RN/51

13.49

Abgeordnete Elisabeth Feichtinger, BEd BEd (SPÖ): Danke, Frau Präsidentin! Werte Regierungsmitglieder! Hohes Haus! Liebe Zuseherinnen und Zuseher! Manchmal beginnt der Weg nicht mit einem leichten Schritt, sondern mit einem schweren Rucksack auf den Schultern. Liebe Kolleg:innen! Genau so begann unsere Regierungsverantwortung: ein Budgetloch von 23 Milliarden Euro, Schulden, die wir nicht verursacht haben – das ist das Faktum und das bleibt auch so (Beifall bei der SPÖ–, Verpflichtungen, die wir trotzdem übernommen haben, denn Verantwortung bedeutet, Last nicht einfach liegenzulassen, sondern zu übernehmen, um den nächsten Generationen ihren Weg leichter zu machen. 

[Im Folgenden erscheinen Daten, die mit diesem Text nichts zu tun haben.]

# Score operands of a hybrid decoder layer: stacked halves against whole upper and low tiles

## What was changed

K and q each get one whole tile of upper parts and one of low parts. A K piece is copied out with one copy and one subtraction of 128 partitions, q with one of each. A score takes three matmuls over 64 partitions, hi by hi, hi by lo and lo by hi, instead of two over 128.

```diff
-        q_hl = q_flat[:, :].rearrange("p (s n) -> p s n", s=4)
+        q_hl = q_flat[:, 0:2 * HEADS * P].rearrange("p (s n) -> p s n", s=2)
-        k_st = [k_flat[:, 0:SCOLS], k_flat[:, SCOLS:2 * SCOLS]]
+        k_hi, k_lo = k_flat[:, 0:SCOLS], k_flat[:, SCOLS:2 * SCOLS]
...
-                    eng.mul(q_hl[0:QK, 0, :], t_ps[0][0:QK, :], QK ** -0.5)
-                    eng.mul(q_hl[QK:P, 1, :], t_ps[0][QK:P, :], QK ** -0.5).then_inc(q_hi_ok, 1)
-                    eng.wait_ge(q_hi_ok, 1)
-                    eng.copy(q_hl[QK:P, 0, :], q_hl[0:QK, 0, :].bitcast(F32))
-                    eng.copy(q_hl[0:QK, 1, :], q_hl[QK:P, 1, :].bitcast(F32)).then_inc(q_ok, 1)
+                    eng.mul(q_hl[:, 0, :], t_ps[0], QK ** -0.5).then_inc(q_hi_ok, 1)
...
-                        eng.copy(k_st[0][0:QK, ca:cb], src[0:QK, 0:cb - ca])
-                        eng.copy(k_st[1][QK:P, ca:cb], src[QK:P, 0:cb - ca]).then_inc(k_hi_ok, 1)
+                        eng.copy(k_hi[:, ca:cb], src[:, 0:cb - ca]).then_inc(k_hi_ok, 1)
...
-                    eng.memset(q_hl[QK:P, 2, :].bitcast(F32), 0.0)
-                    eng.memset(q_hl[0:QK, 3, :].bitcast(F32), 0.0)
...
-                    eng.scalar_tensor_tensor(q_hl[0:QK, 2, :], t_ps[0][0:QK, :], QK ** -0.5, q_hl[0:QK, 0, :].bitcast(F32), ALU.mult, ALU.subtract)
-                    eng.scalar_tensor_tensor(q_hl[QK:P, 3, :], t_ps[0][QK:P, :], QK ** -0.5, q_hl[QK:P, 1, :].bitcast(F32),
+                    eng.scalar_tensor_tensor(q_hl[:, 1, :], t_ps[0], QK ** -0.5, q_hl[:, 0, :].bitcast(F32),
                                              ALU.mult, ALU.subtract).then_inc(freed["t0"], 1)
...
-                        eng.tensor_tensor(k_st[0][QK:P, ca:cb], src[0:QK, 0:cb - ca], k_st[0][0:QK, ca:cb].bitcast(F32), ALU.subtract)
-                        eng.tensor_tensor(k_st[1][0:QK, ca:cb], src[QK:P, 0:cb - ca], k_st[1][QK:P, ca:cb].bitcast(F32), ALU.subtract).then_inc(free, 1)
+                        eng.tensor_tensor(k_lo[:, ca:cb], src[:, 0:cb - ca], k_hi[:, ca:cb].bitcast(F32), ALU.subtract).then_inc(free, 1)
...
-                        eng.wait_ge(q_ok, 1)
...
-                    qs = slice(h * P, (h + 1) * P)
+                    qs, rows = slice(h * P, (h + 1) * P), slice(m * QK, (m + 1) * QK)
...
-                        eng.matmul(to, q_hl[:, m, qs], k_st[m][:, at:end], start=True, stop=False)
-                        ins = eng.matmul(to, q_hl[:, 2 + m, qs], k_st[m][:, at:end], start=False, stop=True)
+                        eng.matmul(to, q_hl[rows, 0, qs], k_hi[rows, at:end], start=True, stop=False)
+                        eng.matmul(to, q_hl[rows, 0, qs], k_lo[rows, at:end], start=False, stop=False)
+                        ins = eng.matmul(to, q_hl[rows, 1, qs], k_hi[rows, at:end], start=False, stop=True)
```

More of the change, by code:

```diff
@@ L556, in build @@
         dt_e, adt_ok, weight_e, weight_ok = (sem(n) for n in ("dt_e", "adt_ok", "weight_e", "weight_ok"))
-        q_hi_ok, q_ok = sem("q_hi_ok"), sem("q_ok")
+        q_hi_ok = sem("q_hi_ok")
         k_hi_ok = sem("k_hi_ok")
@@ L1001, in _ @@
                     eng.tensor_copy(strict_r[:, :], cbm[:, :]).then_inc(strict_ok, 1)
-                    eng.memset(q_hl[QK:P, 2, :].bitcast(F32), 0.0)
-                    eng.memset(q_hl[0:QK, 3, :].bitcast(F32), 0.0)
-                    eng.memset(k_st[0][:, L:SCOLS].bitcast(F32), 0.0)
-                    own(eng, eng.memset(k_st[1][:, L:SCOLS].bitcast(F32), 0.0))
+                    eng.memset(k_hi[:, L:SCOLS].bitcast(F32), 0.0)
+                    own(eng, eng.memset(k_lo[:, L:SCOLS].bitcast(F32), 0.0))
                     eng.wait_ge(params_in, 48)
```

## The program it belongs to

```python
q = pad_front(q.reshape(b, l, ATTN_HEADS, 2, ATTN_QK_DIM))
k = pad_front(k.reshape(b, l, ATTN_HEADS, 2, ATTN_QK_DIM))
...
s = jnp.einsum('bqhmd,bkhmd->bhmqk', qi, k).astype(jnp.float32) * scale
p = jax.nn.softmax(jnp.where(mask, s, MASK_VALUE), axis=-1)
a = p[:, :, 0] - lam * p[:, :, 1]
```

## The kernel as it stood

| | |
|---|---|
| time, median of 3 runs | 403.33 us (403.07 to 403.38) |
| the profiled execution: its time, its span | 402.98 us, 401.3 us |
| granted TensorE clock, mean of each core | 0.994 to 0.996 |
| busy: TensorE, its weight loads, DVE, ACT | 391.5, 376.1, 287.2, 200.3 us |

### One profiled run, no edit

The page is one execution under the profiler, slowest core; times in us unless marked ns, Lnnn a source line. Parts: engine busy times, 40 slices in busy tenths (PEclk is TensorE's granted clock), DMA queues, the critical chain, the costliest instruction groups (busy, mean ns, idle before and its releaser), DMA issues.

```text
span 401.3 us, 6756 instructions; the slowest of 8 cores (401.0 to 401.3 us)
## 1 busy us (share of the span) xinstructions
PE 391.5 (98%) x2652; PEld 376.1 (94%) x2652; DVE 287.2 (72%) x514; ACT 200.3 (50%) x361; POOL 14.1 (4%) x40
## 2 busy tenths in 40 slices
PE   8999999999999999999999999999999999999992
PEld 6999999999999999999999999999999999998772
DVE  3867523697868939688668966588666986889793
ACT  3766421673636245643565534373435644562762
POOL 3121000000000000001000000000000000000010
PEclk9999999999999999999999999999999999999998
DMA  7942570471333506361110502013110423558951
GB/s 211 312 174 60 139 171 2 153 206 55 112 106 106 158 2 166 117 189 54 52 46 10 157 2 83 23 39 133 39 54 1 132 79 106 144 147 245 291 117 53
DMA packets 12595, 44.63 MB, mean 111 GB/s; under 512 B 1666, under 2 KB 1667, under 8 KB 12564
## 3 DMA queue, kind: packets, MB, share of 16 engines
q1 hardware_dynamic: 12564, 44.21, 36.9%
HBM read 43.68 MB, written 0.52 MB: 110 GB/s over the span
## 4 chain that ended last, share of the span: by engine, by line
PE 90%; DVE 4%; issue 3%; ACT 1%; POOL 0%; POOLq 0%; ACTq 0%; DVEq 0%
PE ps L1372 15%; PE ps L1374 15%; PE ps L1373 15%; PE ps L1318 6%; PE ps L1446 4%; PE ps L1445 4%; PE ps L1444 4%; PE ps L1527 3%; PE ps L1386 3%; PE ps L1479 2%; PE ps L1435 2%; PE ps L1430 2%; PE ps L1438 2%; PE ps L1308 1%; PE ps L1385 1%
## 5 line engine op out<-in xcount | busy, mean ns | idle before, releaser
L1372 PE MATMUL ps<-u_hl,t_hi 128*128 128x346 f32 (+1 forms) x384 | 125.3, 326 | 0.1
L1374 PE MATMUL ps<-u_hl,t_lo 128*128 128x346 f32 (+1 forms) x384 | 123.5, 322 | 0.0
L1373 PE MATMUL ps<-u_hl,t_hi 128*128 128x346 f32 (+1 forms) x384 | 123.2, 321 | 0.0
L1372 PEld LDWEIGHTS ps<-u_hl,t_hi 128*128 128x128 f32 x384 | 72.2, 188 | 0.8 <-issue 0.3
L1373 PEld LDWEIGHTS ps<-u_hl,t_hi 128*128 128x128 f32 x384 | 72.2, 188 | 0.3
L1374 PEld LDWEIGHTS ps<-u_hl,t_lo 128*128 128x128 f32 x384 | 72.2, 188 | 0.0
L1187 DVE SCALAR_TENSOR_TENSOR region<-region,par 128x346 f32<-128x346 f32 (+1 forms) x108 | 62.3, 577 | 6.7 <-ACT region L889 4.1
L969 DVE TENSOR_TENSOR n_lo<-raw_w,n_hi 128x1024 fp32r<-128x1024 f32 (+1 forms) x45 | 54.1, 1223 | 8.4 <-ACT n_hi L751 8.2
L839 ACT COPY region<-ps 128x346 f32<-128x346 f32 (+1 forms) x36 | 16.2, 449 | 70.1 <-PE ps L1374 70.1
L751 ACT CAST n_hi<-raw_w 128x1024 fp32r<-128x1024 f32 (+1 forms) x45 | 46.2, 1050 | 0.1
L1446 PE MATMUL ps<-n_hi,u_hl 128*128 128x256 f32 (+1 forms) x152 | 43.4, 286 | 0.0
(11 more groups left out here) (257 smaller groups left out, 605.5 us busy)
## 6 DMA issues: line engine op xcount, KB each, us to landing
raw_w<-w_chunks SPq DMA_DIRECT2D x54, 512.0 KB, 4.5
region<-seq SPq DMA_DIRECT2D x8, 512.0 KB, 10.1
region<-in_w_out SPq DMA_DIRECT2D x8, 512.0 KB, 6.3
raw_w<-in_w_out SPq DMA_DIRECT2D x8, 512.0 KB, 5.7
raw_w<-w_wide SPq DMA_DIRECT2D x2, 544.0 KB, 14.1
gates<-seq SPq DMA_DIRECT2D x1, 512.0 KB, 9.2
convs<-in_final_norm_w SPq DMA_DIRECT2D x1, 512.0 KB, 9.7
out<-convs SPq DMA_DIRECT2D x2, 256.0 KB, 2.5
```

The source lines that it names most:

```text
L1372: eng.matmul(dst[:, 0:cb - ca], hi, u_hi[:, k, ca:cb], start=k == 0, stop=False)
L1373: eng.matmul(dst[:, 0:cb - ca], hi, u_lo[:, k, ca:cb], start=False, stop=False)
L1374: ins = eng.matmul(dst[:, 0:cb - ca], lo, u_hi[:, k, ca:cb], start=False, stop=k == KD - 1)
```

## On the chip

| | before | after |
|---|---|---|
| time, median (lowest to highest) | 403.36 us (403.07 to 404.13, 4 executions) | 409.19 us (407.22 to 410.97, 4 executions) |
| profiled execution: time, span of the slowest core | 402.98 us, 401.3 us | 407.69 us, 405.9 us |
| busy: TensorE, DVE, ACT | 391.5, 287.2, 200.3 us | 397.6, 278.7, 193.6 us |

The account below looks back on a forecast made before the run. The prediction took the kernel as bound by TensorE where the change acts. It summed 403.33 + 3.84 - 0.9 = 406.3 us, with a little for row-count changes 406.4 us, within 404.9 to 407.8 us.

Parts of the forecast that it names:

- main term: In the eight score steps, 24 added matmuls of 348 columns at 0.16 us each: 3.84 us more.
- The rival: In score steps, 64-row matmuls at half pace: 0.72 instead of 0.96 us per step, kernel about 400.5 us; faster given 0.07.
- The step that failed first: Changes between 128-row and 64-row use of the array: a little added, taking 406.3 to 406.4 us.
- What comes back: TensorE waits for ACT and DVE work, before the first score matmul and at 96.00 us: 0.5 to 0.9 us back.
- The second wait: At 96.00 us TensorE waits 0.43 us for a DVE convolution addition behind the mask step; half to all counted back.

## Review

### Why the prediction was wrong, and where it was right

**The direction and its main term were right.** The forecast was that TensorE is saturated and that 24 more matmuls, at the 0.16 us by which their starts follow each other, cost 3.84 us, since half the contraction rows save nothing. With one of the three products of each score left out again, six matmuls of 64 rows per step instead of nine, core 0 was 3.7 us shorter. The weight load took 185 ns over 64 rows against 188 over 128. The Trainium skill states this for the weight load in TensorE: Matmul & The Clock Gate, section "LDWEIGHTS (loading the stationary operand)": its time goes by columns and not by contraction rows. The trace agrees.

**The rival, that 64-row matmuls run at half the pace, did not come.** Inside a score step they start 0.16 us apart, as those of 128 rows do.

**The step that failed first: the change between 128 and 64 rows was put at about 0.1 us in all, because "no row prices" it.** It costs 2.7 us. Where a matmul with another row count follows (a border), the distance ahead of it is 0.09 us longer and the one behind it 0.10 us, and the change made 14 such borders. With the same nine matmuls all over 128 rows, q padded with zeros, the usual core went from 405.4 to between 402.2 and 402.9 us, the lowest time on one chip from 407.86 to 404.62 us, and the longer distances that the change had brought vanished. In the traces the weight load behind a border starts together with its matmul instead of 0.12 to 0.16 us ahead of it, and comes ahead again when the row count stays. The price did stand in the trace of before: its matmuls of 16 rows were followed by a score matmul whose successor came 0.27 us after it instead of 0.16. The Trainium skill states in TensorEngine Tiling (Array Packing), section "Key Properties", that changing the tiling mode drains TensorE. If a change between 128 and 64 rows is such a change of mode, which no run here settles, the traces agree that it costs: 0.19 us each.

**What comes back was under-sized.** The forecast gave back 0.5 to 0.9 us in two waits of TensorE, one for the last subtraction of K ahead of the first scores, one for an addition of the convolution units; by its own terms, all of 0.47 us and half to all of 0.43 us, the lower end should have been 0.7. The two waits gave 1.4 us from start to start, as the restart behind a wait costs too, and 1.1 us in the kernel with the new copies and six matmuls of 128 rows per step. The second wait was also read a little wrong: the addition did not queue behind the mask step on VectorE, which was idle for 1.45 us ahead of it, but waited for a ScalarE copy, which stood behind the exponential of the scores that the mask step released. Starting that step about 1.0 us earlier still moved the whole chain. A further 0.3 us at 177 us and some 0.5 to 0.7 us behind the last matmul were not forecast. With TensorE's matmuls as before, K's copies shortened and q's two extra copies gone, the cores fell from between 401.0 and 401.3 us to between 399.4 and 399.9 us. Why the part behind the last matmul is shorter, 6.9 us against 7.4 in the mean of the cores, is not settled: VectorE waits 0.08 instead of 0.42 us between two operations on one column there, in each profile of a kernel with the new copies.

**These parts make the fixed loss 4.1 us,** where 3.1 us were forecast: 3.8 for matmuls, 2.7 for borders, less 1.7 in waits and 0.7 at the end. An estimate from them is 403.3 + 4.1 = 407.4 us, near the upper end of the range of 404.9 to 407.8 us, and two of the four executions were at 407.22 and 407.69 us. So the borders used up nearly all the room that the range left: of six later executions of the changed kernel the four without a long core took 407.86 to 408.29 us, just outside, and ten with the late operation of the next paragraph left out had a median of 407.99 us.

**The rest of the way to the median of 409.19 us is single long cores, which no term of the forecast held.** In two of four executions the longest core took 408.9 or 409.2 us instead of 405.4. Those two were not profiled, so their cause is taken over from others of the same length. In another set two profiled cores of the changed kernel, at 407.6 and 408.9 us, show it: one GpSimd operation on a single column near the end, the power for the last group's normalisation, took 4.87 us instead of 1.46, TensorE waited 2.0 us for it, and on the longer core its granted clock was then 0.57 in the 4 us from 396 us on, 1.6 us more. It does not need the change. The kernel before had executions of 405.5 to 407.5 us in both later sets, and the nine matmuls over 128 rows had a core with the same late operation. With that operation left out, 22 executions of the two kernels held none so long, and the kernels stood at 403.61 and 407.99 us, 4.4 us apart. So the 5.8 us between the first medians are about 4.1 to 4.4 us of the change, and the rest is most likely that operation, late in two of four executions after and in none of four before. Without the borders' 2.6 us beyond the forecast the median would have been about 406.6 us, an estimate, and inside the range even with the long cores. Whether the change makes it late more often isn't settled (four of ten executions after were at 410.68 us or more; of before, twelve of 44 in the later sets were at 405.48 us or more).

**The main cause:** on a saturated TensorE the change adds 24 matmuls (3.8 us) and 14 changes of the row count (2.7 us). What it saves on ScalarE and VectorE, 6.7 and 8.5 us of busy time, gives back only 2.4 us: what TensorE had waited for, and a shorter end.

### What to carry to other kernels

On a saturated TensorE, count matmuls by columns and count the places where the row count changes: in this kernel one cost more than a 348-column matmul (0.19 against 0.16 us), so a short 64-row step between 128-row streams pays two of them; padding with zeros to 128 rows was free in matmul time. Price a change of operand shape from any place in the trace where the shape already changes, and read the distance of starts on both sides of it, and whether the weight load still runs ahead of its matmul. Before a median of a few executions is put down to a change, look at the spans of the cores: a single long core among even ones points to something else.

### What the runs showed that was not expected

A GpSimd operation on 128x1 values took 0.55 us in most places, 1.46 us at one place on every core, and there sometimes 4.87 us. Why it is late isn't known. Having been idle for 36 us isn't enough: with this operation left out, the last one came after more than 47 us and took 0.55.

Unser Ziel ist daher nicht bloß eine Zahl in einem Budget, unser Ziel ist, Chancen für die Menschen zu schaffen. Ja, wir müssen konsolidieren, und ja, wir alle müssen einen Beitrag dazu leisten, aber wenn wir einen schweren Stein gemeinsam tragen, dann können jene, die kräftigere Schultern haben, auch mehr Gewicht übernehmen. Deshalb tragen Banken, große Konzerne und Spitzenverdiener mehr als die Hälfte zur Budgetkonsolidierung bei. Das ist keine Frage der Ideologie, das ist eine Frage der Fairness. (Beifall bei der SPÖ.)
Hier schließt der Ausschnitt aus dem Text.